Ameliorative effects of monascin from red mold rice on alcoholic liver injury and intestinal microbiota dysbiosis in mice

Abstract

Monascus-fermented red mold rice (RMR) has excellent physiological efficacy on lipid metabolism and liver function. This study investigated the ameliorative effects of monascin (MS) from RMR on alcoholic liver injury (ALI) in mice, and further illustrated its mechanism of action. Results indicated that dietary MS intervention obviously ameliorated lipid metabolism and liver function in mice with over-drinking.
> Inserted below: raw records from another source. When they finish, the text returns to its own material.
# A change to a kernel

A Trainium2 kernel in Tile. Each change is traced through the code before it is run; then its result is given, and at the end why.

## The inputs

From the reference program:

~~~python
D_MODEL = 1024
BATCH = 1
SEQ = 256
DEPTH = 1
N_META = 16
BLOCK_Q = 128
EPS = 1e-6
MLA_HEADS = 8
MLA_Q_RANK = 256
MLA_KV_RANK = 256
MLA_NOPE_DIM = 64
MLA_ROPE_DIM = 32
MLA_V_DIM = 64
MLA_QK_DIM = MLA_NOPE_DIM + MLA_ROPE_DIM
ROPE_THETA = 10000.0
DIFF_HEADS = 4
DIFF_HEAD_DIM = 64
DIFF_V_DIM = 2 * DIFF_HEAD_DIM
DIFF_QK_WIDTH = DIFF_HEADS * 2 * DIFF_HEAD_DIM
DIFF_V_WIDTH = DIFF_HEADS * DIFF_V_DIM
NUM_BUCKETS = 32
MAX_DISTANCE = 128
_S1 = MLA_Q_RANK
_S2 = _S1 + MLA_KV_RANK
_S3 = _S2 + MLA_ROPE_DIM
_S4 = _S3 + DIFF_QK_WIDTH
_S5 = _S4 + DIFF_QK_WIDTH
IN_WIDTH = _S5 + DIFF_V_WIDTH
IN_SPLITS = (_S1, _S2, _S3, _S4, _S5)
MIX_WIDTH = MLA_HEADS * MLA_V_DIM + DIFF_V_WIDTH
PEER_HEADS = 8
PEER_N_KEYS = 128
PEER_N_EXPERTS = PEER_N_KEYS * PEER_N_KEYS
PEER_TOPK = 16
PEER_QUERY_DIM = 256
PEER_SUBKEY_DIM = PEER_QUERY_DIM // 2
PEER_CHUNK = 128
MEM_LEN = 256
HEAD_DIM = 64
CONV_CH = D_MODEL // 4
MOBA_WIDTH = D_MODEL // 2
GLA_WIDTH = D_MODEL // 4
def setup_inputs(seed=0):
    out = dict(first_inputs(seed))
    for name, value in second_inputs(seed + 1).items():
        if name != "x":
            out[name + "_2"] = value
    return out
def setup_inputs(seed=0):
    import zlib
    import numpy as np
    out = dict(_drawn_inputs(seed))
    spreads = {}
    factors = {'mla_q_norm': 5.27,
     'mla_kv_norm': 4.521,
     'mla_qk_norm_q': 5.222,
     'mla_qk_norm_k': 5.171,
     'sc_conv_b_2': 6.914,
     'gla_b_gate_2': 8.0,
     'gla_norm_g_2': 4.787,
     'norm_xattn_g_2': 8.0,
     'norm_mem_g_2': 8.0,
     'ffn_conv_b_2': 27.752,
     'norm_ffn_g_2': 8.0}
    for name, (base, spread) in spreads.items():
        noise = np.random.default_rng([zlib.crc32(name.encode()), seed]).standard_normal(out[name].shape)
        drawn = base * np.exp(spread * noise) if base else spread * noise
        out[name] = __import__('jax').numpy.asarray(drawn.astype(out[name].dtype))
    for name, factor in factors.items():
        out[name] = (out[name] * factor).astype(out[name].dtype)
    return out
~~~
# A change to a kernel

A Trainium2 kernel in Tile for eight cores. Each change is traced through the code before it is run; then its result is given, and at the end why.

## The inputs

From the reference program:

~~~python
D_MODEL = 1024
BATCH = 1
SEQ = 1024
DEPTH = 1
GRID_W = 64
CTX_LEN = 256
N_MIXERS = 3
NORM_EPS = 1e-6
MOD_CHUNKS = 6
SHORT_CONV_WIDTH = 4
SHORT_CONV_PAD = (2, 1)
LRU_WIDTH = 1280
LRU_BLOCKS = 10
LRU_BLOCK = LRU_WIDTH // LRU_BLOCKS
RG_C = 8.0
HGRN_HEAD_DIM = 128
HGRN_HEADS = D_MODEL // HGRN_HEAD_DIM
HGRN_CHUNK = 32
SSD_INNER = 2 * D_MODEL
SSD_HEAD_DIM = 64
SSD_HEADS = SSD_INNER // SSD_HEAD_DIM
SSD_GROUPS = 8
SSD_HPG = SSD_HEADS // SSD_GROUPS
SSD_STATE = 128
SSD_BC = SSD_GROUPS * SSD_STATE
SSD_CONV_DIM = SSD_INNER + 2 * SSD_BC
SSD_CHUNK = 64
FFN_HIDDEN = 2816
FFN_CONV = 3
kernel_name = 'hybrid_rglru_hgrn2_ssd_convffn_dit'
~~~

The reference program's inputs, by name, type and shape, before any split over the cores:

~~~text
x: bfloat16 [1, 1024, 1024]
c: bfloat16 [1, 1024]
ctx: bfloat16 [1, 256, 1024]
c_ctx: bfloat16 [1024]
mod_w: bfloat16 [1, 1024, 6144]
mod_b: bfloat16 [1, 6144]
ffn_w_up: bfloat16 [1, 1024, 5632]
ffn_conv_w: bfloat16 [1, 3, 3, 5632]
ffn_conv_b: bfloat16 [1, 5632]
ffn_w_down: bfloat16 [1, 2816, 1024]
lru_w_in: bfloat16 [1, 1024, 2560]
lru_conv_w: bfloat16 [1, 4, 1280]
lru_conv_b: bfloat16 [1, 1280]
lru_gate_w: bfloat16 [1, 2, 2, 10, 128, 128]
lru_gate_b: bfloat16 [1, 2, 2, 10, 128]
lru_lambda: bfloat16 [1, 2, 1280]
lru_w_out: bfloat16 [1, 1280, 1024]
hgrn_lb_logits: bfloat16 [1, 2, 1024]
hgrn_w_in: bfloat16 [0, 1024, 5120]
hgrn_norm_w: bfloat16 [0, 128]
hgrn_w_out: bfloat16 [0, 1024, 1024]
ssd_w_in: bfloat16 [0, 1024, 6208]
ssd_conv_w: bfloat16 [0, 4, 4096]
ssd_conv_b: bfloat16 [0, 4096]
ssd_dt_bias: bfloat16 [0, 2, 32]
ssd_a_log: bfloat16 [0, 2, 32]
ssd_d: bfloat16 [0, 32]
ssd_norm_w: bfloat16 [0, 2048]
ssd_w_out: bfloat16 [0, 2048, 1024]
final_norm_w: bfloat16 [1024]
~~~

In addition, MS intervention alleviated alcohol-induced oxidative stress in the liver by reducing the hepatic activities of lactate dehydrogenase (LDH) and hepatic levels of malondialdehyde (MDA), increasing the hepatic activities of catalase (CAT), superoxide dismutase (SOD), alcohol dehydrogenase (ADH) and hepatic levels of glutathione (GSH). 16S rRNA amplicon sequencing showed that excessive drinking had a significant effect on the composition of the gut microbiota in mice. MS intervention was beneficial to ameliorate intestinal microbiota dysbiosis by elevating the proportion of Lactobacillus, Lachnospiraceae_UCG-006, Coriobacteriales, etc., but decreasing the proportion of Staphylococcus, Muribaculaceae, Desulfovibrionaceae, etc. Additionally, correlation analysis indicated that the key intestinal bacterial taxa intervened by MS were closely related to some biochemical indicators of lipid metabolism, liver function and oxidative stress. Moreover, liver metabolomics analysis revealed that dietary MS supplementation significantly regulated the levels of liver metabolites involved in taurine and hypotaurine metabolism, riboflavin metabolism, and purine metabolism, etc. Furthermore, MS intervention regulated gene transcription and protein expression associated with lipid metabolism and oxidative stress in the liver. In short, these findings suggest that MS mitigates alcohol-induced hepatic oxidative damage through modulating the intestinal microbiome and liver metabolic pathway, and thus can be served as a functional component to prevent alcoholic liver disease.